Word for word, please restate the lines from the beginning of the data through the line in which "tell from nothing." appears.

[[ Dataset records open ]]

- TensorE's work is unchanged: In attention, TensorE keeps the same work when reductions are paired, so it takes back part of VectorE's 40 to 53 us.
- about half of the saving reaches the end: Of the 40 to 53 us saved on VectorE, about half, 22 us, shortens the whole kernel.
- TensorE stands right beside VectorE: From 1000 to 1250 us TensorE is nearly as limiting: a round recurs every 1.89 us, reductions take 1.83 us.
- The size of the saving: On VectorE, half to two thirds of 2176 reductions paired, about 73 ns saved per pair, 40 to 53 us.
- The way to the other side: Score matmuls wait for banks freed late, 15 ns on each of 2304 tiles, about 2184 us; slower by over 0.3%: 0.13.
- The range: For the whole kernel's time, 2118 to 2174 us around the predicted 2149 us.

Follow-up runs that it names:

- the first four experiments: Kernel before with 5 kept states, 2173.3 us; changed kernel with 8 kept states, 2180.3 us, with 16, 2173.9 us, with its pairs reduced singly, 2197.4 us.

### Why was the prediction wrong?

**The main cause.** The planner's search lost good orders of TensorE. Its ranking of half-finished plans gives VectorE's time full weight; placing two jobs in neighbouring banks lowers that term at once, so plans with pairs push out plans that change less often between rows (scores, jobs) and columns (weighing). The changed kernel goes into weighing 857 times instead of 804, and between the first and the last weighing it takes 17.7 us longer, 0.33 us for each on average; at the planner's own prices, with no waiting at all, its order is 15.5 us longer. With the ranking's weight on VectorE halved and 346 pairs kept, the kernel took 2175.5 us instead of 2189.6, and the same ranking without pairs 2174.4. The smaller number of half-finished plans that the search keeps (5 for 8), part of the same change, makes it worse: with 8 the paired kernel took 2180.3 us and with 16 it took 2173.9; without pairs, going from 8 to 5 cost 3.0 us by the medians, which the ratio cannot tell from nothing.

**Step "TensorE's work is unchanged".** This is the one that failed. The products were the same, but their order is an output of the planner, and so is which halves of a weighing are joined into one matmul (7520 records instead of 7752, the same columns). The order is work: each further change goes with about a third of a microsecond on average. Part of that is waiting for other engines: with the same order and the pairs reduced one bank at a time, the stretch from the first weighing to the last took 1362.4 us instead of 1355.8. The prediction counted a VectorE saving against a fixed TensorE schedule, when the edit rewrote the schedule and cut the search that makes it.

[[ Dataset records closed ]]

_Output below:_
- TensorE's work is unchanged: In attention, TensorE keeps the same work when reductions are paired, so it takes back part of VectorE's 40 to 53 us.
- about half of the saving reaches the end: Of the 40 to 53 us saved on VectorE, about half, 22 us, shortens the whole kernel.
- TensorE stands right beside VectorE: From 1000 to 1250 us TensorE is nearly as limiting: a round recurs every 1.89 us, reductions take 1.83 us.
- The size of the saving: On VectorE, half to two thirds of 2176 reductions paired, about 73 ns saved per pair, 40 to 53 us.
- The way to the other side: Score matmuls wait for banks freed late, 15 ns on each of 2304 tiles, about 2184 us; slower by over 0.3%: 0.13.
- The range: For the whole kernel's time, 2118 to 2174 us around the predicted 2149 us.

Follow-up runs that it names:

- the first four experiments: Kernel before with 5 kept states, 2173.3 us; changed kernel with 8 kept states, 2180.3 us, with 16, 2173.9 us, with its pairs reduced singly, 2197.4 us.

### Why was the prediction wrong?

**The main cause.** The planner's search lost good orders of TensorE. Its ranking of half-finished plans gives VectorE's time full weight; placing two jobs in neighbouring banks lowers that term at once, so plans with pairs push out plans that change less often between rows (scores, jobs) and columns (weighing). The changed kernel goes into weighing 857 times instead of 804, and between the first and the last weighing it takes 17.7 us longer, 0.33 us for each on average; at the planner's own prices, with no waiting at all, its order is 15.5 us longer. With the ranking's weight on VectorE halved and 346 pairs kept, the kernel took 2175.5 us instead of 2189.6, and the same ranking without pairs 2174.4. The smaller number of half-finished plans that the search keeps (5 for 8), part of the same change, makes it worse: with 8 the paired kernel took 2180.3 us and with 16 it took 2173.9; without pairs, going from 8 to 5 cost 3.0 us by the medians, which the ratio cannot tell from nothing.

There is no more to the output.